Texas will inevitably become one of the largest grain growing States in the Union, and to that end she is making the most rapid strides; and again, and again I advise the men of Tennessee to watch the chances that surround them and push forward the road that reaches to Texas. Already has Memphis shown herself to be a sturdy rival of New Orleans. Let her keep in the same path, and, as was shown year by year, before the war, in the steadily accumulated receipts of cotton there over New Orleans, so she will be in regard to cotton and the cereals that now and ever have, so far, gone to New Orleans. The apathy that pervades the New Orleans men and merchants is deepening, and Texians think New Orleans is about taking a Rip Van Winkle sleep of a number of years. Advocate the railroad that taps Texas. It will take $3,000,000 to finish the Texas and New Orleans Railroad. Would not a less amount connect the El Paso road with Memphis? Though far away from Memphis, I feel as if I were still one of her citizens. There are too many pleasant memories clustered around the same in my heart for me to cut them asunder in the short space of a few years.

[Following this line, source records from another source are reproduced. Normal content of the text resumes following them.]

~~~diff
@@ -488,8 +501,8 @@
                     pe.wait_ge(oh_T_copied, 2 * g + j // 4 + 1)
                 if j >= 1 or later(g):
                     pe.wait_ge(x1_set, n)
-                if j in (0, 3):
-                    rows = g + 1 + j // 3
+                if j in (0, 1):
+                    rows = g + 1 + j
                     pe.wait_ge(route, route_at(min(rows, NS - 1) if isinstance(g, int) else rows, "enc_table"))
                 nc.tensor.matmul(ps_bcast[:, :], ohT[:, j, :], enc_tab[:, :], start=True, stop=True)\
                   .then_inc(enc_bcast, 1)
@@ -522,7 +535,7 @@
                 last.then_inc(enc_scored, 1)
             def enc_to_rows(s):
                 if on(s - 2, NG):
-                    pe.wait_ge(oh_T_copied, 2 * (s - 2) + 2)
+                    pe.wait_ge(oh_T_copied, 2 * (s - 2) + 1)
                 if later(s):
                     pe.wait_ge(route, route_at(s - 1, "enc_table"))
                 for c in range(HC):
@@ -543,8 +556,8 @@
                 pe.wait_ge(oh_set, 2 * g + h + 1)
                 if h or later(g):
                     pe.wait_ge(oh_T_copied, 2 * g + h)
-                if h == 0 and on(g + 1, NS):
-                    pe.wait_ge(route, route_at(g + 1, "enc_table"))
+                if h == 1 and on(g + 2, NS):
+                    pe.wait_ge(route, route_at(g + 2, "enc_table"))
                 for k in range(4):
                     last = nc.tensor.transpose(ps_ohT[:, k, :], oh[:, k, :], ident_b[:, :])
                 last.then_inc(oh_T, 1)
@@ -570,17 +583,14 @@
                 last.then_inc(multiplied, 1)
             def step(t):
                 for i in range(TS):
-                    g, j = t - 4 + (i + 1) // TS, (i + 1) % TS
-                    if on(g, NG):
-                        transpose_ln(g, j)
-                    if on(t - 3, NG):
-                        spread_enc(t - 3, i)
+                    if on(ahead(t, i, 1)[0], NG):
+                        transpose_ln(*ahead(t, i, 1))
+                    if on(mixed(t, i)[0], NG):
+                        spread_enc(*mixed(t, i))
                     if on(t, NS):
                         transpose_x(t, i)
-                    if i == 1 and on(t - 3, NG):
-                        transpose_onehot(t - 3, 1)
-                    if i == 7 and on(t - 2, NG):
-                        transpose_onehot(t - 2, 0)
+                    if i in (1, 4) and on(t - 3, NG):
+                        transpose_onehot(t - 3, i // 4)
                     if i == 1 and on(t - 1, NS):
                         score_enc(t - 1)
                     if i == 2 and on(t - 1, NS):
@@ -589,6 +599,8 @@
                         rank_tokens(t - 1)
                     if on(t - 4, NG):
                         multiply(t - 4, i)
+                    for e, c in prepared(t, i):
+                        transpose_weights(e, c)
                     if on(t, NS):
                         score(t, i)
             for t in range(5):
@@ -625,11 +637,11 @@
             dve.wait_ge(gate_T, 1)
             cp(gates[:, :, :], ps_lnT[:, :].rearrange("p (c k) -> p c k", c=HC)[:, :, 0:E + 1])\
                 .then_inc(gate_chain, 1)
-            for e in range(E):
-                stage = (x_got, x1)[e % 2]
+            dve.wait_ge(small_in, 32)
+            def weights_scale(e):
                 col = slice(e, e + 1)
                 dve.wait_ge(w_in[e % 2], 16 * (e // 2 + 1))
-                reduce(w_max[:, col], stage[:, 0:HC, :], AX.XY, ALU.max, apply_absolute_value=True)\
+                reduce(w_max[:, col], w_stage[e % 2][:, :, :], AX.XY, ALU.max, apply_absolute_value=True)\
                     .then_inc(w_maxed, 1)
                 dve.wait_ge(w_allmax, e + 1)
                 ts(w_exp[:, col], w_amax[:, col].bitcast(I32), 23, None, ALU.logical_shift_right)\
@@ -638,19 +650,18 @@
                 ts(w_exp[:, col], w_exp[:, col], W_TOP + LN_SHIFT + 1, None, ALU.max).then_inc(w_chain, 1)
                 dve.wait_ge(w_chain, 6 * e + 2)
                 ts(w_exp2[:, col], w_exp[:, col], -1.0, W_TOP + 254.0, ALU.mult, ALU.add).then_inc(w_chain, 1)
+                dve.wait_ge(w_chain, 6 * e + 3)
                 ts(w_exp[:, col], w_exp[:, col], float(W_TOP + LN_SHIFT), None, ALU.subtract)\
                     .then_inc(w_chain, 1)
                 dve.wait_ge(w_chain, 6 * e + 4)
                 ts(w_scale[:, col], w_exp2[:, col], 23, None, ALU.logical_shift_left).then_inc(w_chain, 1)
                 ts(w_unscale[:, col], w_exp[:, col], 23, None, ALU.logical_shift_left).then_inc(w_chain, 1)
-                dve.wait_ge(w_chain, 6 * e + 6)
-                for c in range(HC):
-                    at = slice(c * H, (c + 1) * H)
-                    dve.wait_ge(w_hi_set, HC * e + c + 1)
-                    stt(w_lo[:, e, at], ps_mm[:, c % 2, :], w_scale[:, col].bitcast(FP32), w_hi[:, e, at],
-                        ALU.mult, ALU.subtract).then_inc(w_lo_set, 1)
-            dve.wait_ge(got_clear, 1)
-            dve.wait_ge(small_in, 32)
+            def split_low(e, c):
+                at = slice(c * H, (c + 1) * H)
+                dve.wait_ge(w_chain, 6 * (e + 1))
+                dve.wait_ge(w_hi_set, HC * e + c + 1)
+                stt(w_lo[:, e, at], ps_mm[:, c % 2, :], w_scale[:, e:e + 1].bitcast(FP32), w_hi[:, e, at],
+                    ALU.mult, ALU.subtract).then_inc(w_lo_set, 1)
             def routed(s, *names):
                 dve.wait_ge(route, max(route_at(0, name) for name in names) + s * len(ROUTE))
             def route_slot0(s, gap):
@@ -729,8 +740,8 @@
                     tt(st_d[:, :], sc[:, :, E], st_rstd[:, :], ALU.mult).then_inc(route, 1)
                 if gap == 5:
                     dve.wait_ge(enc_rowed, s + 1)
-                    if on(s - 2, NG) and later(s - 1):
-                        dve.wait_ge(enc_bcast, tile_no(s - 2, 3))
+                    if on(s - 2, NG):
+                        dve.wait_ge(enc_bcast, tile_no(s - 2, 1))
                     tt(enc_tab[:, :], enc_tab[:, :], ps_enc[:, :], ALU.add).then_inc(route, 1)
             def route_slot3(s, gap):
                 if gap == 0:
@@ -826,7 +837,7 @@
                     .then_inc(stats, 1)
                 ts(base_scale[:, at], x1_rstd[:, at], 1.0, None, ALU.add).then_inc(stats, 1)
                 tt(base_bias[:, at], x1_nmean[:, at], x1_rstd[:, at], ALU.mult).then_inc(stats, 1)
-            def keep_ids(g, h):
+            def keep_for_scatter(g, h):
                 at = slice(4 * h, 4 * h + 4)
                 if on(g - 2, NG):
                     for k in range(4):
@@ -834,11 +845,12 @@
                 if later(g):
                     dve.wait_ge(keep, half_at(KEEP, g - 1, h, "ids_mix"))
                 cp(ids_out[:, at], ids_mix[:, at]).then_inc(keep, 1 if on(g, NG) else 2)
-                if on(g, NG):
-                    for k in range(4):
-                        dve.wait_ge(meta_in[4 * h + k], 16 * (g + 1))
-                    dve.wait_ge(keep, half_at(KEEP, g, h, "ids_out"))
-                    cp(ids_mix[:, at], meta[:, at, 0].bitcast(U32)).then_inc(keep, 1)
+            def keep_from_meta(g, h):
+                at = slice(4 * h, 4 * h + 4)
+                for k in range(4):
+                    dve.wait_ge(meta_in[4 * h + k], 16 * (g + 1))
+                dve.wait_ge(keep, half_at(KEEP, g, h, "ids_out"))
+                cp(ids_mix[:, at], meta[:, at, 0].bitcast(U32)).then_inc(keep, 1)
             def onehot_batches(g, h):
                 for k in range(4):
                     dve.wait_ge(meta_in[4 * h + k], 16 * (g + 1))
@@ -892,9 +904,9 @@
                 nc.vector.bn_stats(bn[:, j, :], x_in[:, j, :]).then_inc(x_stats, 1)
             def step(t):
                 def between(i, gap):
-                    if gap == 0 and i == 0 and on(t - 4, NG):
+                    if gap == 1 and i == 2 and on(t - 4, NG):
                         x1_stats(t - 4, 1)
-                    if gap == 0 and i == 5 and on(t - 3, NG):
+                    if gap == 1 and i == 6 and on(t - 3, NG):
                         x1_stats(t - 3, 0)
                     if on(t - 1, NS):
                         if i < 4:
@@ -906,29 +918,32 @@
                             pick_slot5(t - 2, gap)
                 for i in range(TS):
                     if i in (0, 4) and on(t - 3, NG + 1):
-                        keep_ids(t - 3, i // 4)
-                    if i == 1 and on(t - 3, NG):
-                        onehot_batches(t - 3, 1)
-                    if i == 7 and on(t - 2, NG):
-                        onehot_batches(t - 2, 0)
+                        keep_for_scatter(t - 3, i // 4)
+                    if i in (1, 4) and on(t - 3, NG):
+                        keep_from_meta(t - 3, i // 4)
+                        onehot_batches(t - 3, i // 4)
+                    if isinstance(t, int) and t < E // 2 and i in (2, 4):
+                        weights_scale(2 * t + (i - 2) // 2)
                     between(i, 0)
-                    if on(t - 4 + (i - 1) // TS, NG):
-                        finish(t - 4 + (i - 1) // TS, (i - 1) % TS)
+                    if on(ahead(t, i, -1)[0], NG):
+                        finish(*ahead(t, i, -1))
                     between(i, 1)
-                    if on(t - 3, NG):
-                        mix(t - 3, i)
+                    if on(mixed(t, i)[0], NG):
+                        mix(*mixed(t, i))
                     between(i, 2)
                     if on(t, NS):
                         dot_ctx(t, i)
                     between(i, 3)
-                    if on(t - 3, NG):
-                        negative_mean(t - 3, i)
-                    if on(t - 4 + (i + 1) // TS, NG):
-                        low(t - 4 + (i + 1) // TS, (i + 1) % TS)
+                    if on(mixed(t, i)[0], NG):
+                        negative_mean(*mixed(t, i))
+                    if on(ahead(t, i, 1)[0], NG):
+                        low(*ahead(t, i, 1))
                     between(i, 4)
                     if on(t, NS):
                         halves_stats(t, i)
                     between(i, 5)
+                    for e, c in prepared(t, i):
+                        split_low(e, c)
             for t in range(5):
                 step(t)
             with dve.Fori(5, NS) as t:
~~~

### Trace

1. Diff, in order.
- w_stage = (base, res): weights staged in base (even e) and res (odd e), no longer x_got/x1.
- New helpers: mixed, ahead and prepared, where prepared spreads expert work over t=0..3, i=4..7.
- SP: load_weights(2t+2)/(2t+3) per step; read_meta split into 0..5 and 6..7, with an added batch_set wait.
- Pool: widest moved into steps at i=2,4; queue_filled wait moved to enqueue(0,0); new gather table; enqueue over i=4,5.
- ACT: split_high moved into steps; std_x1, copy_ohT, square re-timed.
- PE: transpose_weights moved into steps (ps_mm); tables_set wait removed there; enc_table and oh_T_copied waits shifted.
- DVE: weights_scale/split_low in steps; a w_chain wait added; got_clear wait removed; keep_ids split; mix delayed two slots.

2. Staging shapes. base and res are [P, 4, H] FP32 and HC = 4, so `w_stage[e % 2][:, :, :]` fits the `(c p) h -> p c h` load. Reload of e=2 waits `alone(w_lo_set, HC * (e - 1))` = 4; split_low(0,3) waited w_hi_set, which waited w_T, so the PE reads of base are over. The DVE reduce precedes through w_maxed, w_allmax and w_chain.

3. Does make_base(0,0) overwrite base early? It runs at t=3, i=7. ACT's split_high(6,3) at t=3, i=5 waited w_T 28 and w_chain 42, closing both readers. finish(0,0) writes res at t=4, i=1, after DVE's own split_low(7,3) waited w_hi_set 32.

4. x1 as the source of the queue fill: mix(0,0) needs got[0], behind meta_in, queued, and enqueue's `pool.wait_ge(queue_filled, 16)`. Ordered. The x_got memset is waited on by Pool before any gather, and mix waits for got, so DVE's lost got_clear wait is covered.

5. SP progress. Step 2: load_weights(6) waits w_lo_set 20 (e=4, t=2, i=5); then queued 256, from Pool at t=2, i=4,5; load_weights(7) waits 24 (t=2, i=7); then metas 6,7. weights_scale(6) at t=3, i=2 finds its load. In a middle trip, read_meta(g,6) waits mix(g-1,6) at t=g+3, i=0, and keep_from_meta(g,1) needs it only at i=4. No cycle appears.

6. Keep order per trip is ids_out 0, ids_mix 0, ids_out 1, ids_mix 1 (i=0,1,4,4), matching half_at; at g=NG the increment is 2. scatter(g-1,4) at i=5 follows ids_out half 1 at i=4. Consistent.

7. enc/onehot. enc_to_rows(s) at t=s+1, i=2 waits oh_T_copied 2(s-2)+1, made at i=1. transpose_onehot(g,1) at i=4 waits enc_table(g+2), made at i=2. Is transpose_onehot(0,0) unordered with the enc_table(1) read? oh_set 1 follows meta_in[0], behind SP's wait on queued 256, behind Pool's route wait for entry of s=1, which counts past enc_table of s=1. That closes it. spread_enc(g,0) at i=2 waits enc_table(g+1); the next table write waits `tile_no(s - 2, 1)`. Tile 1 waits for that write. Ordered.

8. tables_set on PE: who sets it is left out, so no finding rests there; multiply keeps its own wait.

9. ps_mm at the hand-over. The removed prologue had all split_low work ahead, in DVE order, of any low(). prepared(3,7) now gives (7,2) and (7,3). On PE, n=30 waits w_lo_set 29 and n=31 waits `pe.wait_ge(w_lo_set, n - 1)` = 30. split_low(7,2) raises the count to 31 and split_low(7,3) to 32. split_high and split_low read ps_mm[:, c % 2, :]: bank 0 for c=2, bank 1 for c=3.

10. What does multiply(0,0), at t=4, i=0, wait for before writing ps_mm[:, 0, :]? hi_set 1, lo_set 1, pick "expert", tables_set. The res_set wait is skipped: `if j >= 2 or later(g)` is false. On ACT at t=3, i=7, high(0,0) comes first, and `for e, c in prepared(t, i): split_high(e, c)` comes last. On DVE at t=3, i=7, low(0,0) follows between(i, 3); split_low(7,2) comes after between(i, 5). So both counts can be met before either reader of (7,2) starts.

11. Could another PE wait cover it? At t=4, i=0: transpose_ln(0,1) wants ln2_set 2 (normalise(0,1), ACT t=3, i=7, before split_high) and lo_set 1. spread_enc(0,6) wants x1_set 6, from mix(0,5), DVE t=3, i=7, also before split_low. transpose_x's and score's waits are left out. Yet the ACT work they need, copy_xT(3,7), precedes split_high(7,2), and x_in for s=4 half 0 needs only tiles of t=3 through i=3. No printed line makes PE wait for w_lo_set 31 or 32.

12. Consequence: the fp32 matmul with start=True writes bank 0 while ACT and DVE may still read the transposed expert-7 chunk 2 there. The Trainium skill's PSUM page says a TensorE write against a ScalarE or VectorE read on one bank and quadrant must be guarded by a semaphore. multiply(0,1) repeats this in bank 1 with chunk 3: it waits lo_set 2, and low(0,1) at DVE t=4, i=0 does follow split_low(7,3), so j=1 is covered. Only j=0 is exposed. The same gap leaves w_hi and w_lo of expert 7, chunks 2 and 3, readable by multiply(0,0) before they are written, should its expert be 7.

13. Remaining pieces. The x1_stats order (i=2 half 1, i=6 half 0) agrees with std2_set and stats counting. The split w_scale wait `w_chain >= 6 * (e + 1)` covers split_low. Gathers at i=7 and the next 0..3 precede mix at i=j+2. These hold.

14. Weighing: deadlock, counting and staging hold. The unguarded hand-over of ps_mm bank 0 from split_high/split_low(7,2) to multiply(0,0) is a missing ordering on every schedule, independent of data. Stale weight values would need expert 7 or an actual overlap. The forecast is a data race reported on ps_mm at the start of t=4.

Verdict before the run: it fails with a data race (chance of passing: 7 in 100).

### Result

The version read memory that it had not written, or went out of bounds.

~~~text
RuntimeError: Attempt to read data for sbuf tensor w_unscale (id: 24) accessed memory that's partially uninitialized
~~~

The official registered vote of the State is, or was, 104,240. The number of votes polled was 52,125; the convention has, therefore, been ordered on the 15th or 16th of June, and will be considerably mixed. Great fears are entertained that there will be a majority of rebels in it, and the fears are justly had. The rebels speak with great bitterness about the recent attempt of Congress and the "Yankees" to dismember the State. I am anxious for the movement, as without such action it will not be fit for a decent man to inhabit it, and if it is done, each section will then receive the attention that now is so much needed, and the want of which is seriously being felt all over its broad expanse. Texas is too unwieldy; there are not enough officers, and the few that are here are scattered over such distance that they cannot assist each other if the would. The laws are administered, and are laughed at. Bribery is openly carried on, and this is only one form of the deep-seated wickedness and depravity apparent in every county. There are men all over it who commit murder or any crime in the calendar, and Sheriffs — except in the most populated districts — dare not arrest them; half the attempt to do so fails, and then the matter is dropped, while in two or three months the criminal reappears in the county, and is not arrested. Again, I say, the division of Texas will be the greatest Godsend that has ever overtaken the State. Some say that such division cannot take place, on account of the way in which she was admitted into the Union — i. e., that as it was, so it should be to the "last moment of recorded time;" but, on the other hand, it is claimed that Texas, by her secession, forfeited those rights, and is now (by the same argument) a captured province.
Colonies coming to Texas can now get, from societies in operation in Houston and elsewhere, grants of lands for almost a trifle, and in some counties where immigration has been backward so far, A No. 1 lands can be had for nothing, so that they come and settle.
The Indians are committing terrible outrages at Fort Mason, about one hundred miles from San Antonio, in Llamo (sic) county, Castroville, Legion Valley, Lampasses (sic), and in fact all over the immense frontier. Without division it cannot be properly guarded, and I hope you will use your best endeavors to have it done. To be sure the States made from it will be all Radical, but Texas would be all the better for that.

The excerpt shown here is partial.